What causes a disease? Why do some patients respond to a particular drug while others do not? What would the optimum therapy be for each individual patient?
► At TUM’s Chair of Medical Informatics, Professor Klaus A. Kuhn and his team are working to answer these questions with the help of big data.
Professor Kuhn, do you hope medicine can benefit from big data and data mining technologies, where algorithms and statistics are used to analyze huge data volumes?
One major benefit would be new research findings enabling medical professionals to tailor treatment precisely to individual patients. Gaining a better understanding of the way diseases develop and progress is also a key aim. To find biomarkers to predict the course of disease is also important.
Are there specific neurological conditions that are particularly well suited to these big data analyses, and why?
In many cases, diseases have no single cause – there are a number of contributing factors. In neurology, this would apply to strokes, for instance, and also to multiple sclerosis, where a number of risk factors have been identified. The interplay between these various factors and their influence on the disease is complex and, to a large extent, not yet understood. But if we have access to large collections of heterogeneous data – comprising different types of data from different sources – we have a good chance of gaining a better under standing of disease progression, prevention, diagnosis and treatment. With information technology and subsequent analyses, including predictive modeling, big data can help to pave the way for personalized medicine.
At your institute, you are developing innovative IT concepts and solutions for translational medicine – a bench-to-bedside approach that links the lab to clinical practice and bundles knowledge, resources, expertise and techniques across disciplines. How do you get a handle on the information chaos that arises when you capture all kinds of data from the most varied of sources?
We use various integration methods. The data warehouse concept is an important example – a warehouse in this context being a large database. It duplicates data from the various systems we work with – in IT we call this replication. This replicated data can then be queried and reorganized without touching the original sources. This type of database gives data scientists and analysts a collective view of all factors that might be relevant based on our knowledge to date. There are also other methods that do not involve data replication.
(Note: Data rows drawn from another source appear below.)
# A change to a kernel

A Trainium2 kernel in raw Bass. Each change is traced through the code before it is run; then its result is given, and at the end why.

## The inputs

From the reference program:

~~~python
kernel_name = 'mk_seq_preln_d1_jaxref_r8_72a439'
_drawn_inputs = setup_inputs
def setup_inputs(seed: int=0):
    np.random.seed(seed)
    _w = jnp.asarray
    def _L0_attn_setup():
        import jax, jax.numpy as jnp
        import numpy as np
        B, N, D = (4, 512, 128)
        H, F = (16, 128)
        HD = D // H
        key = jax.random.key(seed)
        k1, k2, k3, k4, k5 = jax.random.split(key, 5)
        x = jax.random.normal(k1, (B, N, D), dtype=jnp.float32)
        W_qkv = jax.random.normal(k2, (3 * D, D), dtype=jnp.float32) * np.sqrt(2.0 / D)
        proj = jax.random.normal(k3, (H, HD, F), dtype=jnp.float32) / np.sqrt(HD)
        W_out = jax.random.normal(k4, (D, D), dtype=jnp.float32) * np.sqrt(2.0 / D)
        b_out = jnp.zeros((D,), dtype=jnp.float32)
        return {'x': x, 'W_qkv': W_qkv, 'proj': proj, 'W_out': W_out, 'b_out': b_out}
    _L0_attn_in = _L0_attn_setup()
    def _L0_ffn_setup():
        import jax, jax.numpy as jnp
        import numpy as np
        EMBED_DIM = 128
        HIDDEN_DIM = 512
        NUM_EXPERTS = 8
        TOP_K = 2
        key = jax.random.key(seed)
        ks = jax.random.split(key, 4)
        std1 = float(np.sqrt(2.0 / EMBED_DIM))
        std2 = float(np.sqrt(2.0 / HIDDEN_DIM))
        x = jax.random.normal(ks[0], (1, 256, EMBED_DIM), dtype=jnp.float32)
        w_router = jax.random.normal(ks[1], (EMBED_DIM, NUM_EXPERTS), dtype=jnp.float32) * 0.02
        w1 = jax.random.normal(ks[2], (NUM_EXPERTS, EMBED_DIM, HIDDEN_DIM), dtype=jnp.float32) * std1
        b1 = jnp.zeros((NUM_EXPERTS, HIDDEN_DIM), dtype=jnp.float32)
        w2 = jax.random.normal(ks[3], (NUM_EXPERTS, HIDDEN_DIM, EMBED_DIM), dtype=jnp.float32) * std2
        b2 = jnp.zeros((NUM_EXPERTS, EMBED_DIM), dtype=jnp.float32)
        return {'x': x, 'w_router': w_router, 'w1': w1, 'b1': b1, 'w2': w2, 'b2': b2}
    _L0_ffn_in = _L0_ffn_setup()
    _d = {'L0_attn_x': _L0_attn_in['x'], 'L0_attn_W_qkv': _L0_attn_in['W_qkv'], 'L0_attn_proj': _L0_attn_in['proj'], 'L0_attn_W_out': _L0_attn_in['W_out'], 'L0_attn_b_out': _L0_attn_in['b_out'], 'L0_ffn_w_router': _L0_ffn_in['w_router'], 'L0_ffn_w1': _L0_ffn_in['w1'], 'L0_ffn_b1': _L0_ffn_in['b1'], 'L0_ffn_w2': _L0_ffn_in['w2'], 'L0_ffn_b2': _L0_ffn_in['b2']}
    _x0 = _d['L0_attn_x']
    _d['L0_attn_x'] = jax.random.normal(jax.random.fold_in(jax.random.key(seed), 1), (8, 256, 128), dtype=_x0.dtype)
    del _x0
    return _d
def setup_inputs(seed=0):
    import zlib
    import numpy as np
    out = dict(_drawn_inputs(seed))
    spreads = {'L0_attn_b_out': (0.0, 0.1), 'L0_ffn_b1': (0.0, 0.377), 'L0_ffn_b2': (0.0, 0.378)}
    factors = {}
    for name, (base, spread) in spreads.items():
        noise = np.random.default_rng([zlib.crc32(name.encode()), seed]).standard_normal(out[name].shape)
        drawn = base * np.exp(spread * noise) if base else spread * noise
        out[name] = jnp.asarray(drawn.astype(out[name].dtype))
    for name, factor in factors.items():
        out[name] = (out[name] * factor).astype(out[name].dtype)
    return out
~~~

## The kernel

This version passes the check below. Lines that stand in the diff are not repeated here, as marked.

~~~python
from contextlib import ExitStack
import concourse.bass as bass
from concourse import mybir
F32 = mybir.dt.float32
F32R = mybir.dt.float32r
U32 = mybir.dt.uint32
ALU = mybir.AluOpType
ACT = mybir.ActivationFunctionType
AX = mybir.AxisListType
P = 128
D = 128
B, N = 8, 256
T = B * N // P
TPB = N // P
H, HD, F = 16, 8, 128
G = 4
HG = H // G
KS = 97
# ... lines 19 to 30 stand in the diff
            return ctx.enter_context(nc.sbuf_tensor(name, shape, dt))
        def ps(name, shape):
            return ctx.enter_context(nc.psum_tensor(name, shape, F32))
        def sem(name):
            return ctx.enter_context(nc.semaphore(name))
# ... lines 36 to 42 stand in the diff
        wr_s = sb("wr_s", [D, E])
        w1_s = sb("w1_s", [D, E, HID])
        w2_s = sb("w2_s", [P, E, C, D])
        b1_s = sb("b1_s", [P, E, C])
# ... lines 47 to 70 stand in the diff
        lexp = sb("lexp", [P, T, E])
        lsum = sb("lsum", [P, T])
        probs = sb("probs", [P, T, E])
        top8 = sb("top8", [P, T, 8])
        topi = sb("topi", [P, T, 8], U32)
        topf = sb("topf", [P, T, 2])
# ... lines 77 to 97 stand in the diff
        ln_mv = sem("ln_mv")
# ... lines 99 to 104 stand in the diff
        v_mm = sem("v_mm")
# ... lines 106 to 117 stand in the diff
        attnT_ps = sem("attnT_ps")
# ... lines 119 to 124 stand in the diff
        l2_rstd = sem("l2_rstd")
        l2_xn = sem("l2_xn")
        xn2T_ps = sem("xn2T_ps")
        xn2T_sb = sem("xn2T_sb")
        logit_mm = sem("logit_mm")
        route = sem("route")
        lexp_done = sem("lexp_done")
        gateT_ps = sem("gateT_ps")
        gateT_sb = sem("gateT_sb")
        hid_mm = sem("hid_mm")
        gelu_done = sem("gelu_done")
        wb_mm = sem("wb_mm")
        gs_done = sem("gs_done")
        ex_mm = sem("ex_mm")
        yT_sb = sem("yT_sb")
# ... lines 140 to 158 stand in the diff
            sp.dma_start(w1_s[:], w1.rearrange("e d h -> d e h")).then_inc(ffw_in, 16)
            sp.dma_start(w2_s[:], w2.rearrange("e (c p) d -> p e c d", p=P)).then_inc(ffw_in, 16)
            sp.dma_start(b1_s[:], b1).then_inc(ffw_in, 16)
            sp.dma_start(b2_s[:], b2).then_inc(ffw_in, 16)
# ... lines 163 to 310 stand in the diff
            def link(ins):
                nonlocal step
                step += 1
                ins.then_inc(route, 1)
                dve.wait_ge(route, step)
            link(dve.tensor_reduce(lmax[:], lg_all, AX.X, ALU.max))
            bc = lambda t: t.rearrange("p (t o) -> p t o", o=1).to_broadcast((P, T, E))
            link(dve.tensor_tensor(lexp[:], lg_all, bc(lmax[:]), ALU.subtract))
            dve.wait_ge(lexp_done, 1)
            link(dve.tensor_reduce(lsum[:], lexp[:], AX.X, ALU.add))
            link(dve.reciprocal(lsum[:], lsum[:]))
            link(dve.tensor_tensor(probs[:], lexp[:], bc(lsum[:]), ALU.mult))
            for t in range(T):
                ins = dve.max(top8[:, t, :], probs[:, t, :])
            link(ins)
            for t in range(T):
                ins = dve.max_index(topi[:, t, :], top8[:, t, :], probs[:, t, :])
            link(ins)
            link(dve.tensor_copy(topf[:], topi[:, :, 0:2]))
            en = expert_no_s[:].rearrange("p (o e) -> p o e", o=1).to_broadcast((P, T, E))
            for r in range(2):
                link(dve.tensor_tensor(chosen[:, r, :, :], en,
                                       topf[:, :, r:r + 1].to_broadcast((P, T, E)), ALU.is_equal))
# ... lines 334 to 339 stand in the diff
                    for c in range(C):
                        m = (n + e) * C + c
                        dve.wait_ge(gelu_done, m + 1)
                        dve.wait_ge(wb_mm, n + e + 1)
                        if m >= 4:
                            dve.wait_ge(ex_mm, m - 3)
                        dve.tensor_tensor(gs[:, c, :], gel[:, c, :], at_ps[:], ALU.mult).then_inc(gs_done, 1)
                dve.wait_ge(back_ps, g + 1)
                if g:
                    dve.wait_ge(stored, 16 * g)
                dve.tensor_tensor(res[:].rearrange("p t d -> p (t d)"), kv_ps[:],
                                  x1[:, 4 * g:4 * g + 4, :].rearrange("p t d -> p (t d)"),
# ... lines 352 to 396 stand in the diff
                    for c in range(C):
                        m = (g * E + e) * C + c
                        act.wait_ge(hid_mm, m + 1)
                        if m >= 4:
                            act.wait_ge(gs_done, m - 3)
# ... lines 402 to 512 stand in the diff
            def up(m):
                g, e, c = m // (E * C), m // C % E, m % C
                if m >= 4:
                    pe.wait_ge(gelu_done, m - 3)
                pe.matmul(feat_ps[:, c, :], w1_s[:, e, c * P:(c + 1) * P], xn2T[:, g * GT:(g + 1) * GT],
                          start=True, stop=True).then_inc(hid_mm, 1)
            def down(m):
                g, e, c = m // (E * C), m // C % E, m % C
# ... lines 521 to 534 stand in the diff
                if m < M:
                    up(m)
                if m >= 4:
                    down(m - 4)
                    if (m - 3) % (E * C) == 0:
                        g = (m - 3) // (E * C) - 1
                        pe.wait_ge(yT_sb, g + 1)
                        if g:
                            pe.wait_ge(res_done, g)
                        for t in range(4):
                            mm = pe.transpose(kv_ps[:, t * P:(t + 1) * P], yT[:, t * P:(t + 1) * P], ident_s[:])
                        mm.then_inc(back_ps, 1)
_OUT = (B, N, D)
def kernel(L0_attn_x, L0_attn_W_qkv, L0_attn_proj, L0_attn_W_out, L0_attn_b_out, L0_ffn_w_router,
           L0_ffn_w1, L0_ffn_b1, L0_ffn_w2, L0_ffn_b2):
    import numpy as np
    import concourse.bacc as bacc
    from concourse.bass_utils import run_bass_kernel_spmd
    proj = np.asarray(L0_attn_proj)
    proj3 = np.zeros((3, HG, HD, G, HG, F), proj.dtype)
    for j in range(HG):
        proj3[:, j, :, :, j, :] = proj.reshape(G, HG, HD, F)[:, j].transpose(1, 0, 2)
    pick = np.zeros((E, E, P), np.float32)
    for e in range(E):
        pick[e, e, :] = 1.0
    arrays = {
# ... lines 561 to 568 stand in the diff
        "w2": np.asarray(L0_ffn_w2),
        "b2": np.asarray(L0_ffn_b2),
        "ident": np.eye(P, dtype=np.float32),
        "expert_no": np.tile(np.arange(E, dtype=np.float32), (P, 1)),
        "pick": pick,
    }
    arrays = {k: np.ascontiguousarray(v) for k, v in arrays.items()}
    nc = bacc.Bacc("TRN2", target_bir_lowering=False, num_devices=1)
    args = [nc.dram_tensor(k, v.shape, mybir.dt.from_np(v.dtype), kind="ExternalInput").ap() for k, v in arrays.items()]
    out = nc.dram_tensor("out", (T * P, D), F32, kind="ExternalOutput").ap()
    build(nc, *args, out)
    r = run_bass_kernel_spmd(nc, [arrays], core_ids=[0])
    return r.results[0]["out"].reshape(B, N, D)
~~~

How does your database work?
Well, the aim is to mine the relevant information from these large data volumes and detect relationships and patterns by analytical methods. Data documenting the course of a disease and the possible side effects of a therapy in a specific age group may be combined with information about other factors such as information on genetics. One of the ultimate goals is to support decisions with data and knowledge at the point of care. There are successful examples, such as in the prediction of drug effects based on genetic testing. The issue then was why some patients respond to a particular drug while others do not.
Your analytics and computational models call for a database that is as large and wide-ranging as possible. Why does quantity not mean quality in this case?
We face challenges with harmonization and standardization in this area. More and more technical devices are being used in medical care that produce high volumes of data. In particular, imaging techniques such as X-ray, CT and MRI scans generate large amounts of heterogeneous data. Together with medical reports, personal patient information and analysis results from new lab techniques – omics technologies have evolved at high speed since sequencing the human genome – the last few years have seen an explosion in data volumes. In this area, as in today’s imaging procedures, standardization is a core challenge, since different devices and imaging techniques can lead to different findings, for instance.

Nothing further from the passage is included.